» **Task prompt**: Among the lines below, count those with "subtract". Give only the number.
-=-=-=-=-
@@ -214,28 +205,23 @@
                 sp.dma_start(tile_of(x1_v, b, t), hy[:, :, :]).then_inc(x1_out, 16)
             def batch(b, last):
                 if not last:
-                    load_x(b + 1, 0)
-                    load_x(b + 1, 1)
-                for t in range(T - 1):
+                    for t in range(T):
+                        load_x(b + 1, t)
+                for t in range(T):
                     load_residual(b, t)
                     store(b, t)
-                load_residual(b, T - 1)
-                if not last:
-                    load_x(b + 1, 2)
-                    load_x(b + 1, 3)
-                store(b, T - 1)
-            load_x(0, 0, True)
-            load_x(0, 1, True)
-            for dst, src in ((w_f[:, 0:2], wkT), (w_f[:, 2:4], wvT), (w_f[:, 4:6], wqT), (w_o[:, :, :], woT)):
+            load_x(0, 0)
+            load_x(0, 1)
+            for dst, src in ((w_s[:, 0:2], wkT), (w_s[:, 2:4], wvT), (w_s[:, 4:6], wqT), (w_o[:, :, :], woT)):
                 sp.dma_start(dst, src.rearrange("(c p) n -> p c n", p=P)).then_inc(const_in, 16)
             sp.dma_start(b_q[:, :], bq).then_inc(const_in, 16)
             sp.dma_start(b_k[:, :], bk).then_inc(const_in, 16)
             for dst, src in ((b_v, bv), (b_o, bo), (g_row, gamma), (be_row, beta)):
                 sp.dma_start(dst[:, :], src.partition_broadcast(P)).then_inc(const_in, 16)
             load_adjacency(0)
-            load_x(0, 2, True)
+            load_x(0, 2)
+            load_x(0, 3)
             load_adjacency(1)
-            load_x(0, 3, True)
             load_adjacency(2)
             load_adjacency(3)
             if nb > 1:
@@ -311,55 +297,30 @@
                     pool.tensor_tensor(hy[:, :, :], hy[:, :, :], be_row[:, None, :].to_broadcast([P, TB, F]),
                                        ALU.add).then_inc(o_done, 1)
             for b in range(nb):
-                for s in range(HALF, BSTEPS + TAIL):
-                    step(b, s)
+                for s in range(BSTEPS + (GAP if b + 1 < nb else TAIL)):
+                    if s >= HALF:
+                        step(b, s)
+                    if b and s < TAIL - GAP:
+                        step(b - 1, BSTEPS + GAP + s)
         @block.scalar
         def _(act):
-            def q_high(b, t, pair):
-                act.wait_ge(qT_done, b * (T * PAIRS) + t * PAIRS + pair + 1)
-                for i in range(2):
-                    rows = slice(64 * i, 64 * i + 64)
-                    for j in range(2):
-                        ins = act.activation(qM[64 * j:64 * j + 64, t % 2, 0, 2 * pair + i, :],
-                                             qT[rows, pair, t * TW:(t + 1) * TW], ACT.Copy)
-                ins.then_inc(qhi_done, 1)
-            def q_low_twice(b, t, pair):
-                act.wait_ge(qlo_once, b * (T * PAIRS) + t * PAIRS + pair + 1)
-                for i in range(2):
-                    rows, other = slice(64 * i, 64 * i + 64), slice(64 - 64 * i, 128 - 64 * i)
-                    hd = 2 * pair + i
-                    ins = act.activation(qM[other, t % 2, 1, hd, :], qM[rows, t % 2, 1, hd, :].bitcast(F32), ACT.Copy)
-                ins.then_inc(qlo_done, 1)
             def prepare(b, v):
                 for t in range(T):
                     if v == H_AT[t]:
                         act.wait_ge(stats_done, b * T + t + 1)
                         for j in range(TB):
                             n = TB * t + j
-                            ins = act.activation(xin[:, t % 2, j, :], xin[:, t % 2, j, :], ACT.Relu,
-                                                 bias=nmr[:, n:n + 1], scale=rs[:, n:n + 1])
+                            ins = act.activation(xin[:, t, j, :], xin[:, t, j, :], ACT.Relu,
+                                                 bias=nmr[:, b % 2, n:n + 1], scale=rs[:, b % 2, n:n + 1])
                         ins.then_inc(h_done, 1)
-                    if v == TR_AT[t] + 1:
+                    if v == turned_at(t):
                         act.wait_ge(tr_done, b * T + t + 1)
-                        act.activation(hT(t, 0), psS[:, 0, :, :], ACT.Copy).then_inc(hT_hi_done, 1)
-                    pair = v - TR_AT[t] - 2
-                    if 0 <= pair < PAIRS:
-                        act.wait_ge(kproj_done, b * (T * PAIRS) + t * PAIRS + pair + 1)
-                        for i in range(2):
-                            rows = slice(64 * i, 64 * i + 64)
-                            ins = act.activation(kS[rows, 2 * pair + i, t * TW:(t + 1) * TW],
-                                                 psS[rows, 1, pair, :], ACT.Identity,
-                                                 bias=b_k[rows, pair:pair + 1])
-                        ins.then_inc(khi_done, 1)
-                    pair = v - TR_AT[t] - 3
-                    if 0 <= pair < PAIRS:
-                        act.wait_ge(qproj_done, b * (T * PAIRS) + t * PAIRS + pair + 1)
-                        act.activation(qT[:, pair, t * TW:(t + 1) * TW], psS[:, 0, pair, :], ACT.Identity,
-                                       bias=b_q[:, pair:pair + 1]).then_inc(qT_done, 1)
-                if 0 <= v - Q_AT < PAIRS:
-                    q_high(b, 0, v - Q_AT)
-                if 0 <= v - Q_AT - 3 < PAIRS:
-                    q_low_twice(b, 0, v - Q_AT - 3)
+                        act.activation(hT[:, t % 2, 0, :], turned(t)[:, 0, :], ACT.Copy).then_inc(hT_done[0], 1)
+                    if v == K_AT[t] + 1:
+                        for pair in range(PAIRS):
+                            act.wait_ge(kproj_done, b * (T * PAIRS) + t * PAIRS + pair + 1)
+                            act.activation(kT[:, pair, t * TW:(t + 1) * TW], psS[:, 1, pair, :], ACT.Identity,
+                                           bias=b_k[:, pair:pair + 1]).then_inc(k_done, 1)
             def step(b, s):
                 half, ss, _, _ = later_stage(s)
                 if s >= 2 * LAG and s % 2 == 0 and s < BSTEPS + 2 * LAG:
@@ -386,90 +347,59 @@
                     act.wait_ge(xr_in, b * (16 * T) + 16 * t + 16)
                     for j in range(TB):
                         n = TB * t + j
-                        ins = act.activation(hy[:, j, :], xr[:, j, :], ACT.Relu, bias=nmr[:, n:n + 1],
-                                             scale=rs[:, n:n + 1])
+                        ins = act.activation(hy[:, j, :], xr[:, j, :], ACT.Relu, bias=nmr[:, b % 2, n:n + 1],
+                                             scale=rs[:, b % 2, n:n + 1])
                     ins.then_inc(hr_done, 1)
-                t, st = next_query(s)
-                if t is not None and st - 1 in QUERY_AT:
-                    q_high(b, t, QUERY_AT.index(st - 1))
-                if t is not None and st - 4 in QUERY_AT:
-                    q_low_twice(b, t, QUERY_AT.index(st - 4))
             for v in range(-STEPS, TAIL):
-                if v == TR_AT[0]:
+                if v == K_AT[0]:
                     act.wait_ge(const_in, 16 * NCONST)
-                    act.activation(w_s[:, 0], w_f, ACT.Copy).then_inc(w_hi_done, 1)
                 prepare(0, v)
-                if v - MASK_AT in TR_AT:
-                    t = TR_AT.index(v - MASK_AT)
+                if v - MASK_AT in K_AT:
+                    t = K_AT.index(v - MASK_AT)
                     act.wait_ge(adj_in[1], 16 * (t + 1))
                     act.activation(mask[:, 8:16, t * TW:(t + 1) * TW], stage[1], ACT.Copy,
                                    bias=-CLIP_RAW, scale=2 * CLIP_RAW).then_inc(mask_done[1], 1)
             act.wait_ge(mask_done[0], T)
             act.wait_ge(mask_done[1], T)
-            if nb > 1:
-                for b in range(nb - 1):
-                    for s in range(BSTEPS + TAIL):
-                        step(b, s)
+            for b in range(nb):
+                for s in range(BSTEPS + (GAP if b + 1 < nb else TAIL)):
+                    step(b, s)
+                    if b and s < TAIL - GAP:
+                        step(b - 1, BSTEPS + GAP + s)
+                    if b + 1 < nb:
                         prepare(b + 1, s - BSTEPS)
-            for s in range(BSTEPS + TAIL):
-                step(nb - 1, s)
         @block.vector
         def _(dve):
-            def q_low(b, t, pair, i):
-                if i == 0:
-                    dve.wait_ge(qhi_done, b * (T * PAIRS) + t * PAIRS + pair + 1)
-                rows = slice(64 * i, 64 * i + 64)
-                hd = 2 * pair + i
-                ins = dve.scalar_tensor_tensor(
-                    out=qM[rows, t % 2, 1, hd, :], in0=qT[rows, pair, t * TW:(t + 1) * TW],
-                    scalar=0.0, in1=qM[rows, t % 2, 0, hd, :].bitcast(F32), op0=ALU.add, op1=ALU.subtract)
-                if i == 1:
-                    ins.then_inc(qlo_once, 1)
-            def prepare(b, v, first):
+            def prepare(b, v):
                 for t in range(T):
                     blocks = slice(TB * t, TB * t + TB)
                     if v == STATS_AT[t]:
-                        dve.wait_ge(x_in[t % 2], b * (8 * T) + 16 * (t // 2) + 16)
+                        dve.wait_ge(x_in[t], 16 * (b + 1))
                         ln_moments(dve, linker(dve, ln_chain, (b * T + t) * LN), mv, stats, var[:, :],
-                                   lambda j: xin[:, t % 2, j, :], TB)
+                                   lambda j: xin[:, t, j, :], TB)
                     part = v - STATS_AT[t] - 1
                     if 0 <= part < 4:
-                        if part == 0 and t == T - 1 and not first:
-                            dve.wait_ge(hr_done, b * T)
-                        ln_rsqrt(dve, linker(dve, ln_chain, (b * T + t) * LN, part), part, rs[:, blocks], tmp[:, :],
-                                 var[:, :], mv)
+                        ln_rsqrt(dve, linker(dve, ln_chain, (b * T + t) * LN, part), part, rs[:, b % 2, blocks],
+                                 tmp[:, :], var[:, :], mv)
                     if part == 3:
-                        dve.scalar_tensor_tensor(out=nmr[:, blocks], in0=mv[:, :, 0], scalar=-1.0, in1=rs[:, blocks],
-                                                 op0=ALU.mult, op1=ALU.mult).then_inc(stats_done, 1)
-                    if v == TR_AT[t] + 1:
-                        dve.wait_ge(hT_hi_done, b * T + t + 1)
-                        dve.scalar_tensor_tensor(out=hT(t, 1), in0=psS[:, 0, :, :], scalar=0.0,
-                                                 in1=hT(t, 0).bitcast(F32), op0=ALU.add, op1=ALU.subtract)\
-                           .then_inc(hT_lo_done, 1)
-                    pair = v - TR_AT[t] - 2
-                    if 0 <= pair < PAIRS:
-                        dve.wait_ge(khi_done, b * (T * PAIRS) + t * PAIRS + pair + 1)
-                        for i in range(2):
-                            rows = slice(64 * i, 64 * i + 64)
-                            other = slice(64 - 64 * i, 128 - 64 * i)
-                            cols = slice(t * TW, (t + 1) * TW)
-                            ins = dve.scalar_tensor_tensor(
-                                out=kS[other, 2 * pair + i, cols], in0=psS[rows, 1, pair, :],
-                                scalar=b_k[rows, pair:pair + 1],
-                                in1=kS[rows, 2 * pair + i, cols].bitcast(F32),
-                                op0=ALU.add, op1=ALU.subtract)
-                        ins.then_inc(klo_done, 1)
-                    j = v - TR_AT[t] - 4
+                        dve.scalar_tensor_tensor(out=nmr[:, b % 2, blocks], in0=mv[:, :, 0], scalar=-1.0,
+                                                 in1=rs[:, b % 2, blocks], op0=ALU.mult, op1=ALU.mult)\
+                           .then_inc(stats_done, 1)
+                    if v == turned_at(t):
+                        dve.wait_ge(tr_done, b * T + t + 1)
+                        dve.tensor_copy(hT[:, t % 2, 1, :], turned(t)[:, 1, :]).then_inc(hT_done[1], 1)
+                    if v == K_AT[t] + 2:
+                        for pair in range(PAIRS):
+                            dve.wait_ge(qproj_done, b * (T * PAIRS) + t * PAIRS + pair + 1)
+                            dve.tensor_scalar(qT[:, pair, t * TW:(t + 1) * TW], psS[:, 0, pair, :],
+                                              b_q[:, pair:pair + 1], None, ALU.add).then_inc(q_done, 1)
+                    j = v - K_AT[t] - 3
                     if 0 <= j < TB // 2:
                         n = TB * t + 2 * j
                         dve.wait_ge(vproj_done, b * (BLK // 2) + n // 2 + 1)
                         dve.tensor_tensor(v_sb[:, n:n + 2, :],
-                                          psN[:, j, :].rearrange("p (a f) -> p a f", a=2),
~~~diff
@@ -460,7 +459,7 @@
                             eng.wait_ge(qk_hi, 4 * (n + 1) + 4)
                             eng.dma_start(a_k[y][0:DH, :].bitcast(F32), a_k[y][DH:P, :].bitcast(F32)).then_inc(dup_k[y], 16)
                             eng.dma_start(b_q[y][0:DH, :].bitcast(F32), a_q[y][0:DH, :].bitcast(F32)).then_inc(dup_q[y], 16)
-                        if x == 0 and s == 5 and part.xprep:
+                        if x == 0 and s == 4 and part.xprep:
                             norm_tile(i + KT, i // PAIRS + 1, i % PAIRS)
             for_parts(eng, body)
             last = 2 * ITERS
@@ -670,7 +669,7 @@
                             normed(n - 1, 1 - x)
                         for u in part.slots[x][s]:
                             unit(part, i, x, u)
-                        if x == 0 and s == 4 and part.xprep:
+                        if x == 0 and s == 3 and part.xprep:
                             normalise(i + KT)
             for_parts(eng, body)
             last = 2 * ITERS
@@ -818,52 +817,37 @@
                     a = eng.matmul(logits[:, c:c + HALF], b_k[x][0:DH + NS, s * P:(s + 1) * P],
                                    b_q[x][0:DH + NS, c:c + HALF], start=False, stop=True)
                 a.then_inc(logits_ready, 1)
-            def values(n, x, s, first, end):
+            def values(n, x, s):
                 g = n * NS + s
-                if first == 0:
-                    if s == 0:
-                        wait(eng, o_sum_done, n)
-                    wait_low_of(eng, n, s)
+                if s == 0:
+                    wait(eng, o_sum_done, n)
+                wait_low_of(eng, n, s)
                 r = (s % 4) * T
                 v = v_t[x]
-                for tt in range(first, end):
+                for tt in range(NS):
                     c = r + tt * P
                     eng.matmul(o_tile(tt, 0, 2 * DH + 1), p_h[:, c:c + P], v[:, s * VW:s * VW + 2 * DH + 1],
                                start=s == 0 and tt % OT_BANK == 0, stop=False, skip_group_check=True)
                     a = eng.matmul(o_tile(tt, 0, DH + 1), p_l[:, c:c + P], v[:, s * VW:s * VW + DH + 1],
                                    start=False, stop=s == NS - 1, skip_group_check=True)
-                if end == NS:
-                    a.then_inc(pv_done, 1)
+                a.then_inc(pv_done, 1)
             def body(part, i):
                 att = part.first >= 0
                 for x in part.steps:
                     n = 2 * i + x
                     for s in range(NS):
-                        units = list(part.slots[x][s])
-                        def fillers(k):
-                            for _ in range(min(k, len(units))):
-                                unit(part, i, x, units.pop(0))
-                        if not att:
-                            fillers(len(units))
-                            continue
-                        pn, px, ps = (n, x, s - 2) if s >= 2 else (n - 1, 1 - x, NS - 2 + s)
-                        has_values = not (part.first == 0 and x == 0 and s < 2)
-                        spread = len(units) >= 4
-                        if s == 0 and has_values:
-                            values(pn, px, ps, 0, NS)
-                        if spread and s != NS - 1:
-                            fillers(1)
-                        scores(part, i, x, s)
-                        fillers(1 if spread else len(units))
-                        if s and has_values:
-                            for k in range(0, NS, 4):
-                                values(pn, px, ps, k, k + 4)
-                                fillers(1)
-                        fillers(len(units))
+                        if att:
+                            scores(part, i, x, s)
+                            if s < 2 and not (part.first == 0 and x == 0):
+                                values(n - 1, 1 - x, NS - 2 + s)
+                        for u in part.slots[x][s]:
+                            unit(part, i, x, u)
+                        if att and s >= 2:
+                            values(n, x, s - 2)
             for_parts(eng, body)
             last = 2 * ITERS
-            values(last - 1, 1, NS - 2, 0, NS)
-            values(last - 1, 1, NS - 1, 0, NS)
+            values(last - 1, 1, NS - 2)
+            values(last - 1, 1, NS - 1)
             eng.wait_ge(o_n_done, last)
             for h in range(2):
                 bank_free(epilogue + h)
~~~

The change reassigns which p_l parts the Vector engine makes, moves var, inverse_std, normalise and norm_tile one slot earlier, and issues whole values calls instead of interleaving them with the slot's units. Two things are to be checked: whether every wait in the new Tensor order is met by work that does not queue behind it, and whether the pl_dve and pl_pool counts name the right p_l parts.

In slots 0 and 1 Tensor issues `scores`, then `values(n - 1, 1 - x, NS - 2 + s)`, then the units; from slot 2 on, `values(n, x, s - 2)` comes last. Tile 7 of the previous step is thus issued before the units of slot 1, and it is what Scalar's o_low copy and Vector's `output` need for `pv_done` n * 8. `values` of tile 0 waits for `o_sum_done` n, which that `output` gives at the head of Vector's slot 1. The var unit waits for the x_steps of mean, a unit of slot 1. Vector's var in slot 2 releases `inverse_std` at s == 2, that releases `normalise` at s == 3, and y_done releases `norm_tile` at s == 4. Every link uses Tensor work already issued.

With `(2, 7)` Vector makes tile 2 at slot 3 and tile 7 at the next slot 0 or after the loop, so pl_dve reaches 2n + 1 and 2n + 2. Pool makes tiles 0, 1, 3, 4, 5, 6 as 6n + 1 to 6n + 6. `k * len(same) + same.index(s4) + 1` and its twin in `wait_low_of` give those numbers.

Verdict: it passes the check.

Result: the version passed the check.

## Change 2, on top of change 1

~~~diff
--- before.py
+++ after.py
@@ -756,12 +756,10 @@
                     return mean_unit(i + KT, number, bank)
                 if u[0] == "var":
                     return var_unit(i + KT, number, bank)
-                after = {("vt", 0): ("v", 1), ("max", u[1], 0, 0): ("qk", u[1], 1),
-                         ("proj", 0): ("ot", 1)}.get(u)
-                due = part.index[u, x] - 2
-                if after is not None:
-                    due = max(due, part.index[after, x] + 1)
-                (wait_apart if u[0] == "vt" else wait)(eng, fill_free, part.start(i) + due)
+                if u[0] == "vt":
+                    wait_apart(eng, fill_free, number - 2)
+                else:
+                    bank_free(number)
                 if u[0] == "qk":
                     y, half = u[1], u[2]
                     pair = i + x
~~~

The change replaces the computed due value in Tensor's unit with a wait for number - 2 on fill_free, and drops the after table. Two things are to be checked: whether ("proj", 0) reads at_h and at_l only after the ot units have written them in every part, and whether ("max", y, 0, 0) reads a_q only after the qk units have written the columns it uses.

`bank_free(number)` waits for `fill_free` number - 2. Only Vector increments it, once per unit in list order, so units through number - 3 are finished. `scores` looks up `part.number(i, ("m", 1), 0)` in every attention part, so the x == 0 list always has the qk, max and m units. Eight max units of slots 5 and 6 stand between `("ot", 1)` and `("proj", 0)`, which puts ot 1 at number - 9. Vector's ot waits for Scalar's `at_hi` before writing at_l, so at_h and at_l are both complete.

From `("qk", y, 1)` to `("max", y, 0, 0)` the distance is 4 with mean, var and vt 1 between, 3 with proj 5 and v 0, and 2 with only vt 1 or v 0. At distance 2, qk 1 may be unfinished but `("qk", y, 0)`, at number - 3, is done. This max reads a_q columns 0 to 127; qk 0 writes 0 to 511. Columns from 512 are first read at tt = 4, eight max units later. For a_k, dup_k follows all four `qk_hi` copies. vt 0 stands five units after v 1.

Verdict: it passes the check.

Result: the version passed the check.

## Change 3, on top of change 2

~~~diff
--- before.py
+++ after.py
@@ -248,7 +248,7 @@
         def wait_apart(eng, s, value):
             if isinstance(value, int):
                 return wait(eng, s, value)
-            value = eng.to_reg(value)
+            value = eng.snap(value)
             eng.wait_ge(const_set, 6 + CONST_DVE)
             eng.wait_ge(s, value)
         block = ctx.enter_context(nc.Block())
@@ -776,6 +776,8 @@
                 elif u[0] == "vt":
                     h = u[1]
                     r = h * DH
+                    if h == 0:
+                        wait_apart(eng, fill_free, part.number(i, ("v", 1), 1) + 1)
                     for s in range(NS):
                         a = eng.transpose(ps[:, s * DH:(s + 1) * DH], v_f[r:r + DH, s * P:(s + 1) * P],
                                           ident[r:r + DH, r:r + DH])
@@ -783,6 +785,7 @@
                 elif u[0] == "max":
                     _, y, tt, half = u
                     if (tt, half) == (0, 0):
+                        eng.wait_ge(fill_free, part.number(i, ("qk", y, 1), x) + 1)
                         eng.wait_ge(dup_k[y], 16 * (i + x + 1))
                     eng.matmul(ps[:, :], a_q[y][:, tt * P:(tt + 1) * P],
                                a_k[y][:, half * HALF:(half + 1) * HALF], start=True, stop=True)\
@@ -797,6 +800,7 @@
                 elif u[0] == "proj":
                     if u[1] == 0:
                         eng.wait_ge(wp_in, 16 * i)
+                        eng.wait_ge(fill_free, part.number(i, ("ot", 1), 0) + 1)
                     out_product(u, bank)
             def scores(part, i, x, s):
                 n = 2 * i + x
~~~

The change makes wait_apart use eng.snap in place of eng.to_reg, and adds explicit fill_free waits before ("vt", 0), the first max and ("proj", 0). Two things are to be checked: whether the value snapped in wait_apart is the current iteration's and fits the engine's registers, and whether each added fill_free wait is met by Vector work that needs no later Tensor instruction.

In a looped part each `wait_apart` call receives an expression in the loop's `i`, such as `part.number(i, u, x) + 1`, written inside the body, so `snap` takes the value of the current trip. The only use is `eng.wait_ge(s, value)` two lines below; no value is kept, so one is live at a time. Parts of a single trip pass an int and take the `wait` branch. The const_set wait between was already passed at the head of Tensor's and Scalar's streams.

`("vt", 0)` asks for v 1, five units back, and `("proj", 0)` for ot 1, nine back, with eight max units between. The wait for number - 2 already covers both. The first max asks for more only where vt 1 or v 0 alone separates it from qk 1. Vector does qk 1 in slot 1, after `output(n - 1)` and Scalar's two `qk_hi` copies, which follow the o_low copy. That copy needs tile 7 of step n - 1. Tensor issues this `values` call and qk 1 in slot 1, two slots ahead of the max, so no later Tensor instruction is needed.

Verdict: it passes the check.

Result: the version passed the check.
-=-=-=-=-
» **Task answer**: 3